DECLAIMER: Los personajes de esta historia no me pertenecen, (de ser así sería la mujer más feliz del mundo y Darien solo seria para mí) pertenecen a la gran Naoko Takeuchi)
Darien siempre ha amado a Serena y está seguro que ella también lo ama, pero ha estado lejos por mucho tiempo y ahora se da cuenta de que Serena ya no es la misma niña que él conoció. Con los años la gente cambia y . . . los sentimientos?
AMOR ETERNO?
Capitulo 7. Por fin juntos
-Chicos, chicos.- decía nerviosa Marisa.
La escena que observaron los chicos en medio del pasillo los dejó atónitos, Jedro miraba atento y sorprendido, mientras Mike había preferido desviar la mirada para ocultar un poco su sonrojo, en cambio Melisa miraba emocionada y divertida, aunque sin que lo notaran se le había escapado un suave suspiro.
- Vamos chicos a saludar.- decía evidentemente emocionada Marisa.
- Espera un momento.- le dijo Jedro mientras la tomaba por los hombros.- ellos necesitan un momento a solas, será mejor que los esperemos en el auto.

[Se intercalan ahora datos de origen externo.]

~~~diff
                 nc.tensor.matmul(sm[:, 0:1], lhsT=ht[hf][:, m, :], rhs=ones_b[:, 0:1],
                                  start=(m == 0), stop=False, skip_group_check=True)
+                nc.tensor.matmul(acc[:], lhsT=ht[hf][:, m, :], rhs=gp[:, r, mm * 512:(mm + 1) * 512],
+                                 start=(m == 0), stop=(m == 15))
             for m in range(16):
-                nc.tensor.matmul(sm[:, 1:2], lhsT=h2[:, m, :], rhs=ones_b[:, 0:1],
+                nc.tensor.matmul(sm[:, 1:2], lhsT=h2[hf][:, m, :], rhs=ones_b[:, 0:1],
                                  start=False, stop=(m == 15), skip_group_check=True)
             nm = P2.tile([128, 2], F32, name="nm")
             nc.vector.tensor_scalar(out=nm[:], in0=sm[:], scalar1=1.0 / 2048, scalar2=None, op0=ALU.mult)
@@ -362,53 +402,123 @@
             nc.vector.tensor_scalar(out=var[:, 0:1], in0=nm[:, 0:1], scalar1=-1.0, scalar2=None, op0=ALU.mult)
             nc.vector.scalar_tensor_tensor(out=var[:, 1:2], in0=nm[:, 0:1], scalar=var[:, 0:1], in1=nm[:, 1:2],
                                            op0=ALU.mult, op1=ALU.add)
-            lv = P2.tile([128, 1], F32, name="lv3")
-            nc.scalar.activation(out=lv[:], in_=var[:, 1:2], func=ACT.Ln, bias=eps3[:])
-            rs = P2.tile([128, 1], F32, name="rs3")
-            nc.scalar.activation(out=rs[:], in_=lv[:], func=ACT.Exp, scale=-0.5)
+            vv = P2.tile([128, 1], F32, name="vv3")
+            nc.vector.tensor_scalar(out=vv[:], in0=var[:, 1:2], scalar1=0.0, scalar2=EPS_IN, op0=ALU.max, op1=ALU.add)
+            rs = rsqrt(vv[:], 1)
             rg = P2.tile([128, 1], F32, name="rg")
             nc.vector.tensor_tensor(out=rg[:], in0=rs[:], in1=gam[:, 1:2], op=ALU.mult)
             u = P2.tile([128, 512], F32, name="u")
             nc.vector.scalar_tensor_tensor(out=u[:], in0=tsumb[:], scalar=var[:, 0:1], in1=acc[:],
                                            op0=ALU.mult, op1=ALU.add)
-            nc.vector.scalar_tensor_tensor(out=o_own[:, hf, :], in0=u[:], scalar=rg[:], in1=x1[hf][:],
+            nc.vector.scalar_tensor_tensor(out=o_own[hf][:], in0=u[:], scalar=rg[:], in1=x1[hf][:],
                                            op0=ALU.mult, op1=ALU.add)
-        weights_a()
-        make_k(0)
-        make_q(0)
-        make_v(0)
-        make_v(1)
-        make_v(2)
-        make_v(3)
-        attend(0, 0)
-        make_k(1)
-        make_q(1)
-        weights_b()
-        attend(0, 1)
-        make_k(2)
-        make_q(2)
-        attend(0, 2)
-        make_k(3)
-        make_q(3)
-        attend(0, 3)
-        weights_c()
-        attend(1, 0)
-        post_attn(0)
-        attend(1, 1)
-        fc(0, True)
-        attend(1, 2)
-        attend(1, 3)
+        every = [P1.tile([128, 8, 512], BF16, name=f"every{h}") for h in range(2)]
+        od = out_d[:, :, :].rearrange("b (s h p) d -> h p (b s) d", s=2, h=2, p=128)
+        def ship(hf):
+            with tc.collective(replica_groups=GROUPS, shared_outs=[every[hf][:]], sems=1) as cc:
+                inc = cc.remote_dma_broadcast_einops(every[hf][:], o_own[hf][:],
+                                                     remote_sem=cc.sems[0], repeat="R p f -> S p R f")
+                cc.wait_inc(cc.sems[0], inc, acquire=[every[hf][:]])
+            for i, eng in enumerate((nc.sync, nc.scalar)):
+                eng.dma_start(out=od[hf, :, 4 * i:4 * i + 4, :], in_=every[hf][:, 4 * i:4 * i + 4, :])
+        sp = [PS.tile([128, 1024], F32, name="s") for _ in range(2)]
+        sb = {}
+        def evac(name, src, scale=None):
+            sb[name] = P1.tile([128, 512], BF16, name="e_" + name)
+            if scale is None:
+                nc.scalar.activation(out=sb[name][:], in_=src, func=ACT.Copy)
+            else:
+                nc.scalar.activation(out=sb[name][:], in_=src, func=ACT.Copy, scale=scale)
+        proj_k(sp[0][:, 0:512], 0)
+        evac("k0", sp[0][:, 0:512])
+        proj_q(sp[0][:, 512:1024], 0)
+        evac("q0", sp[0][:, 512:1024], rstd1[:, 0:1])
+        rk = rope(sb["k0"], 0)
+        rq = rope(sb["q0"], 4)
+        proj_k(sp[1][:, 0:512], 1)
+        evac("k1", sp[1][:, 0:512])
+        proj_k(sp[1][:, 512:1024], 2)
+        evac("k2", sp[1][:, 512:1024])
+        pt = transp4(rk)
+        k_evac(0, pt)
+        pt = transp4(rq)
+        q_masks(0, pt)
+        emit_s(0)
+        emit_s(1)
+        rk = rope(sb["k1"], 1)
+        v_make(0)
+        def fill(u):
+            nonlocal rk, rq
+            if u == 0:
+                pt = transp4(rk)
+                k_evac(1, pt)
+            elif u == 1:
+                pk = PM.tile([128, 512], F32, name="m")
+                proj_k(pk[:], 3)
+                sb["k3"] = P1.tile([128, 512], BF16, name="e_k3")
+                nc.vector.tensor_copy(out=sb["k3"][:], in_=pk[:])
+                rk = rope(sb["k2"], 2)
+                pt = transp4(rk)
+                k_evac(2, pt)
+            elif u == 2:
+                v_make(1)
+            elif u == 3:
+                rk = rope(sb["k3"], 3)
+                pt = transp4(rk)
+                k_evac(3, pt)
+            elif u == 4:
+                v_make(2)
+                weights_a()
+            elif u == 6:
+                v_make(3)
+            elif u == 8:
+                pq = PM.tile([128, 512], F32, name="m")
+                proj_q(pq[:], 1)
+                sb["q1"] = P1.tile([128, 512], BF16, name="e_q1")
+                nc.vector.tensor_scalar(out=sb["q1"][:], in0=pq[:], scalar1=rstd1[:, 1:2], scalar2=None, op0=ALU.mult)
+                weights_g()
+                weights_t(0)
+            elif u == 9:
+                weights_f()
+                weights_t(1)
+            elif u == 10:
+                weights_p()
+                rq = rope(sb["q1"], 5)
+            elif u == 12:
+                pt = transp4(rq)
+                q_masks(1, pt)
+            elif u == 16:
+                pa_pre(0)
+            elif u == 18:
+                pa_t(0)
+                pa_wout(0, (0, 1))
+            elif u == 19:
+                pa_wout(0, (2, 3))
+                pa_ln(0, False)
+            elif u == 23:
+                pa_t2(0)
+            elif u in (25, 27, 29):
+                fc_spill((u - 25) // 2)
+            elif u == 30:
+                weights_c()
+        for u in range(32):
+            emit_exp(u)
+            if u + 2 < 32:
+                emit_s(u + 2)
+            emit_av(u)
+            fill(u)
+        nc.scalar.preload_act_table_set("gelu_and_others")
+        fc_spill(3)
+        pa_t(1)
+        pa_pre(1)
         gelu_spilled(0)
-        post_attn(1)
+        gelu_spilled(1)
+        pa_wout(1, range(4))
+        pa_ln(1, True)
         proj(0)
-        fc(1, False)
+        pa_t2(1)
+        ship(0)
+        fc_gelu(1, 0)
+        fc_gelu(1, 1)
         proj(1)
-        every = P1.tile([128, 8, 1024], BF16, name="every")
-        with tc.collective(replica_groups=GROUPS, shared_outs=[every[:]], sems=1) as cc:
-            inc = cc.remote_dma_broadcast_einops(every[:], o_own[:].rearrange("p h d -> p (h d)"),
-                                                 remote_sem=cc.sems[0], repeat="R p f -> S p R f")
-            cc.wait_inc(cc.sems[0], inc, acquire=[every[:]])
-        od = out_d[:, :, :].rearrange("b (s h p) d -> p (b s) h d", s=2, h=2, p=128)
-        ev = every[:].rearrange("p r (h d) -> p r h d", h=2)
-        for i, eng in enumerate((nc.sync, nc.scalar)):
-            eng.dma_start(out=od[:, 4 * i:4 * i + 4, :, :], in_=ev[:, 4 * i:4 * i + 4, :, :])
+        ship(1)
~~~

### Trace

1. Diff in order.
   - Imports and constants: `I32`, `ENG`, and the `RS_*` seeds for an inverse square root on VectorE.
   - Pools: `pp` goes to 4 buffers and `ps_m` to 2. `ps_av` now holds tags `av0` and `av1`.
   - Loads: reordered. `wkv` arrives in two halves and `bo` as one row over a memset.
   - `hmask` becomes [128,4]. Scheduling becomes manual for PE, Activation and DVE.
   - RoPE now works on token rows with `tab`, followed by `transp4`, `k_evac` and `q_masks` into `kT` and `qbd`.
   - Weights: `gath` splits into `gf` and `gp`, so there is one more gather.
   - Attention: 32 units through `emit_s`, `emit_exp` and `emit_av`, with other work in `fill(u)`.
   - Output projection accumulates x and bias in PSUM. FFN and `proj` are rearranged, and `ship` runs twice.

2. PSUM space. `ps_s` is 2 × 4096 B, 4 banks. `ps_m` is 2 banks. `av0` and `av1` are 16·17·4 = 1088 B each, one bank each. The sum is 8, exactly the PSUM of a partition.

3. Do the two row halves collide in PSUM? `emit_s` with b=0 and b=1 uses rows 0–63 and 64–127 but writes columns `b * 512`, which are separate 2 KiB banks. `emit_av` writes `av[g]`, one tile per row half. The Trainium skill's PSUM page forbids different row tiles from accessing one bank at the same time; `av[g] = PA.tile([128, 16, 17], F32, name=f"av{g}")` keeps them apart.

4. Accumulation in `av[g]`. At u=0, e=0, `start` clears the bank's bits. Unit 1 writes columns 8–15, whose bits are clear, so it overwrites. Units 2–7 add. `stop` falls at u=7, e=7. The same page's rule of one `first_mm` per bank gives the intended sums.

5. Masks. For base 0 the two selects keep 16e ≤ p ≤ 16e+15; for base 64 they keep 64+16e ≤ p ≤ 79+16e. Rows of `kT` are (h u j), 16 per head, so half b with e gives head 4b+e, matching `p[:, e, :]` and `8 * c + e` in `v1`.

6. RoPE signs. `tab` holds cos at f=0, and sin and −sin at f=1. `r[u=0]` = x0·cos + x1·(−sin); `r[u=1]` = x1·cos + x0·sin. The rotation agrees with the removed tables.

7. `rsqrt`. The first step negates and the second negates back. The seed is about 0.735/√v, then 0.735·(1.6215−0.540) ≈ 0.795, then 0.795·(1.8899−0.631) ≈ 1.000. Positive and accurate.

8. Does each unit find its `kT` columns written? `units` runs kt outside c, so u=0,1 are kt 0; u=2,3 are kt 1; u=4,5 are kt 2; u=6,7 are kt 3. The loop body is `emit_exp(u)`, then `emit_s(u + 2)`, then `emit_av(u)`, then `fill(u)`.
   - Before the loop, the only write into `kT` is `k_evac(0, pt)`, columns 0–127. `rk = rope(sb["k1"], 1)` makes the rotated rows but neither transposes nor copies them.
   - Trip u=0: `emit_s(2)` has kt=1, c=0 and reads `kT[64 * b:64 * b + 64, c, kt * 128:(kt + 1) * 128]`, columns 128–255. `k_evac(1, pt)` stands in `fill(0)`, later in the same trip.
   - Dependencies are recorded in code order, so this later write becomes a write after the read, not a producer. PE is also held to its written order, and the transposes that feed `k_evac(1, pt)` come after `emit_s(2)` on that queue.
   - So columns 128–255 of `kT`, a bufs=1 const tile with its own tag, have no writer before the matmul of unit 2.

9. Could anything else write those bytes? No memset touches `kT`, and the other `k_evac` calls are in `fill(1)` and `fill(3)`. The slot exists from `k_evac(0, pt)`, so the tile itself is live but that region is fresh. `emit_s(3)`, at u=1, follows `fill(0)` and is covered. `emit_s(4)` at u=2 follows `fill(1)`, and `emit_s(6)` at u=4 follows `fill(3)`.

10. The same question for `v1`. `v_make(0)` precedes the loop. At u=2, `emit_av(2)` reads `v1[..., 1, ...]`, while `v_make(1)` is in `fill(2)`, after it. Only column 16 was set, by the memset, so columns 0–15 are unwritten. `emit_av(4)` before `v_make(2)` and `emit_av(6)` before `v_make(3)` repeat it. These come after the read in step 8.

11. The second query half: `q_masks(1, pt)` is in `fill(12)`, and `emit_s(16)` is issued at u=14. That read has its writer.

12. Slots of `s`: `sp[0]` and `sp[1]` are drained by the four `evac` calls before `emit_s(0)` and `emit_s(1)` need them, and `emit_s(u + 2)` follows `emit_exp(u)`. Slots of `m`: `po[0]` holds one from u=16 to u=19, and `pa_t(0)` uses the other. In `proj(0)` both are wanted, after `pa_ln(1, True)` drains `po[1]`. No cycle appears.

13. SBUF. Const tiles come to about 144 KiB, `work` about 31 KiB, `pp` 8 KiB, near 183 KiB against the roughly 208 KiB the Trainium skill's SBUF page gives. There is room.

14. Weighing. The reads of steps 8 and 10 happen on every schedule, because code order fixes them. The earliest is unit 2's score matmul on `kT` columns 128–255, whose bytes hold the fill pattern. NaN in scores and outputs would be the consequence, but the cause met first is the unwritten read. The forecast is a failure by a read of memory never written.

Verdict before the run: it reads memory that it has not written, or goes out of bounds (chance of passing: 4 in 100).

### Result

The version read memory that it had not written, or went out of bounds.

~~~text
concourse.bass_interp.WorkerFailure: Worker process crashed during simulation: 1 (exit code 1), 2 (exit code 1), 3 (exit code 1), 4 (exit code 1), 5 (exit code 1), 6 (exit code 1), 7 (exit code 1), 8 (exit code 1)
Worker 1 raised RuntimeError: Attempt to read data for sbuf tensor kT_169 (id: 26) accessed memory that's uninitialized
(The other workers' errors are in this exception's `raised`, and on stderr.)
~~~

- Si es lo mejor.- dijo rápidamente Mike y se dio media vuelta .- creo que necesito tiempo para asimilar lo que vimos.
-Jajajajajajajaja.- rio Jedro abrazando a sus amigos.- solo son una linda pareja de enamorados.
Y caminaron lentamente rumbo al estacionamiento.
Darien y Serena, se habían quedado ahí , abrazados en silencio, como si tuvieran miedo de estar soñando y que el más mínimo movimiento los despertase de ese su maravilloso sueño.
Serena entonces percibió el aroma a rosas y un suave pétalo le acarició la mejilla. Abrió los ojos
- Esto es para ti, mi princesa.- le dijo Darien mientras le mostraba la rosa.
-Estoy feliz de estar aquí, contigo.- le dijo Serena mientras tomaba la flor y la apretaba fuerte contra su pecho.
En el estacionamiento:
-Oigan chicos no les pareció algo joven la novia de Darien.- preguntó Jedro.
-La verdad es que no me fijé muy bien.- dijo Mike .
-La verdad es que yo ni siquiera pude verla , Darien la tenía atrapada.
-Marisa ¡.- la riñeron sus amigos.
- Bueno, bueno, ya déjenme en paz, porque si no, no les cuento nada de lo que logre averiguar con ella.
- Ya sé que quedamos de averiguar lo más posible acerca de ella y de su relación con Darien, pero hay que ser prudentes si Darien se da cuenta, no nos va a ir muy bien.
- Tranquilo Mike, solo queremos saciar nuestra curiosidad, además no es que vayamos a interrogarla estilo FBI.- dijo riendo Jedro, ante la preocupación de su amigo.
Siguieron charlando animadamente durante algún rato hasta que se percataron de la presencia de la feliz pareja. Darien llevaba jalando la maleta de Serena de un lado y del otro a la misma Serena prácticamente aferrada a su brazo. El sonreía plácidamente como no lo había hecho hace tiempo.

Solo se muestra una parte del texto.